Almost 900 pertussis cases have been identified in San Diego County this year, the county Health and Human Services Agency reported Friday.

The total so far puts the region on track to far surpass the recent high for cases of pertussis, also known as whooping cough. In 2010, 1,179 cases were reported.

Whooping cough. Photo credit: Akron Childrens/YouTube
Whooping cough. Photo credit: Akron Childrens/YouTube

“The county and the state are experiencing an epidemic of pertussis,” said Dr. Wilma Wooten, the county public health officer. “Infants are at greatest risk for severe illness and death from pertussis, so we are urging parents to vaccinate their children and pregnant women to be vaccinated to protect their babies.”

The HHSA said there have been 895 confirmed cases of pertussis so far this year. There were 120 cases reported at this same time last year and a total of 431 in 2013.
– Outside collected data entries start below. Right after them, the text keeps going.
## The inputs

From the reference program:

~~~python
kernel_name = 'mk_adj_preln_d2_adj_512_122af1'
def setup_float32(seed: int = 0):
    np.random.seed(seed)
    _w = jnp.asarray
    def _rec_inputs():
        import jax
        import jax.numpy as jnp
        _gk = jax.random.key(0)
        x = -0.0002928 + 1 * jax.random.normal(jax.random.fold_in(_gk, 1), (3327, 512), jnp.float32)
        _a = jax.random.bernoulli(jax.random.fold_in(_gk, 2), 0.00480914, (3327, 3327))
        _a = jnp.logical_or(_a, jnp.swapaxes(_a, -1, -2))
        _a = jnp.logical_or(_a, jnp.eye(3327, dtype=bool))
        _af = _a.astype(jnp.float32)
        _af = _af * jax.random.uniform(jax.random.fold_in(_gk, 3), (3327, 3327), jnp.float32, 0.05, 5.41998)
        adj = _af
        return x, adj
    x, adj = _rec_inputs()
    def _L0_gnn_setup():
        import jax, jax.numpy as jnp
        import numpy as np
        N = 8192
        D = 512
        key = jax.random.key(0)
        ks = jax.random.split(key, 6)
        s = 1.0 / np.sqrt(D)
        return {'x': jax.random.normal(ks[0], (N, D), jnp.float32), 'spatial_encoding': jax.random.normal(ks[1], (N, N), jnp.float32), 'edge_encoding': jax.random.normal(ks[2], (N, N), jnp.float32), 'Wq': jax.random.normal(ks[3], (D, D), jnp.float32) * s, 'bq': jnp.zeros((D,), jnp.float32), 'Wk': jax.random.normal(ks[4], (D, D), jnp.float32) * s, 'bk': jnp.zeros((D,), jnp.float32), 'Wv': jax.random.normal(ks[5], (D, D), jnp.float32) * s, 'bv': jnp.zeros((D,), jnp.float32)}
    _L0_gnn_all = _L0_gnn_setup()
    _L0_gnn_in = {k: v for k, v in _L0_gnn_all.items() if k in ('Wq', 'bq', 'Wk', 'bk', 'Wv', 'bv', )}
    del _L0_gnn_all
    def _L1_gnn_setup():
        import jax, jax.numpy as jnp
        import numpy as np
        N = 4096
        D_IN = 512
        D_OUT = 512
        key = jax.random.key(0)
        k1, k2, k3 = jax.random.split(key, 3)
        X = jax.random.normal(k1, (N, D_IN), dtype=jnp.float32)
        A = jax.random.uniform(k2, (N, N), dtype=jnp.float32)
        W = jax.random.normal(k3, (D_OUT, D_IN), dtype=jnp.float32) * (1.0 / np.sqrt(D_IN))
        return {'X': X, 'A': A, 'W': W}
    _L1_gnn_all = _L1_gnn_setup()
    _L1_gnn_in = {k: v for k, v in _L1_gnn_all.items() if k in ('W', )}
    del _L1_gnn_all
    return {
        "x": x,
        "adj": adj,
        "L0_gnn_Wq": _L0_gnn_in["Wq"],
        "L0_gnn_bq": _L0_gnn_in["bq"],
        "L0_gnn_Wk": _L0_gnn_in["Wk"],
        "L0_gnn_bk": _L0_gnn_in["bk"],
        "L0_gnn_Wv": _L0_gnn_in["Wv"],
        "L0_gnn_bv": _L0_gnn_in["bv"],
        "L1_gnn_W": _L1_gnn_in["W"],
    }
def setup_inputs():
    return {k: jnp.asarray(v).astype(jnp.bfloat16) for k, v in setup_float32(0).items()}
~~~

Information about whooping cough and vaccination clinics is available at the HHSA Immunization Branch by calling (866) 358-2966.

Statewide, the California Department of Public Health reported 5,393 cases of whooping cough through early July, with one fatality, a 5-week-old infant from Riverside County.

San Diego is not alone. Southern California is experiencing a higher-than-average occurrence of the disease, with much higher infection rates being reported in Fresno, Humboldt, Marin, Napa, Sonoma, Yolo and Tehama counties, according to state health officials.

A typical case of pertussis starts with a cough and runny nose for one to two weeks, followed by weeks to months of rapid coughing fits that sometimes end with a whooping sound. Fever, if present, is usually mild.

Antibiotics can prevent spreading the disease to others and can lessen the severity of symptoms, according to health officials.

The U.S. Centers for Disease Control and Prevention recommends that children get doses of the vaccine at the following ages: 2 months, 4 months, 6 months, 15 to 18 months, and 4 to 6 years. Health officials also recommend that preteens and adults get a booster.

Infants younger than a year old are especially vulnerable because they do not have the full five-dose series of pertussis vaccinations.

Parents can obtain the vaccine series and the booster shot for themselves and their children through their primary care physician. Local retail pharmacies offer vaccinations for a fee, and anyone not covered by a medical insurance plan can get the shot from a county public health center at minimal or no cost.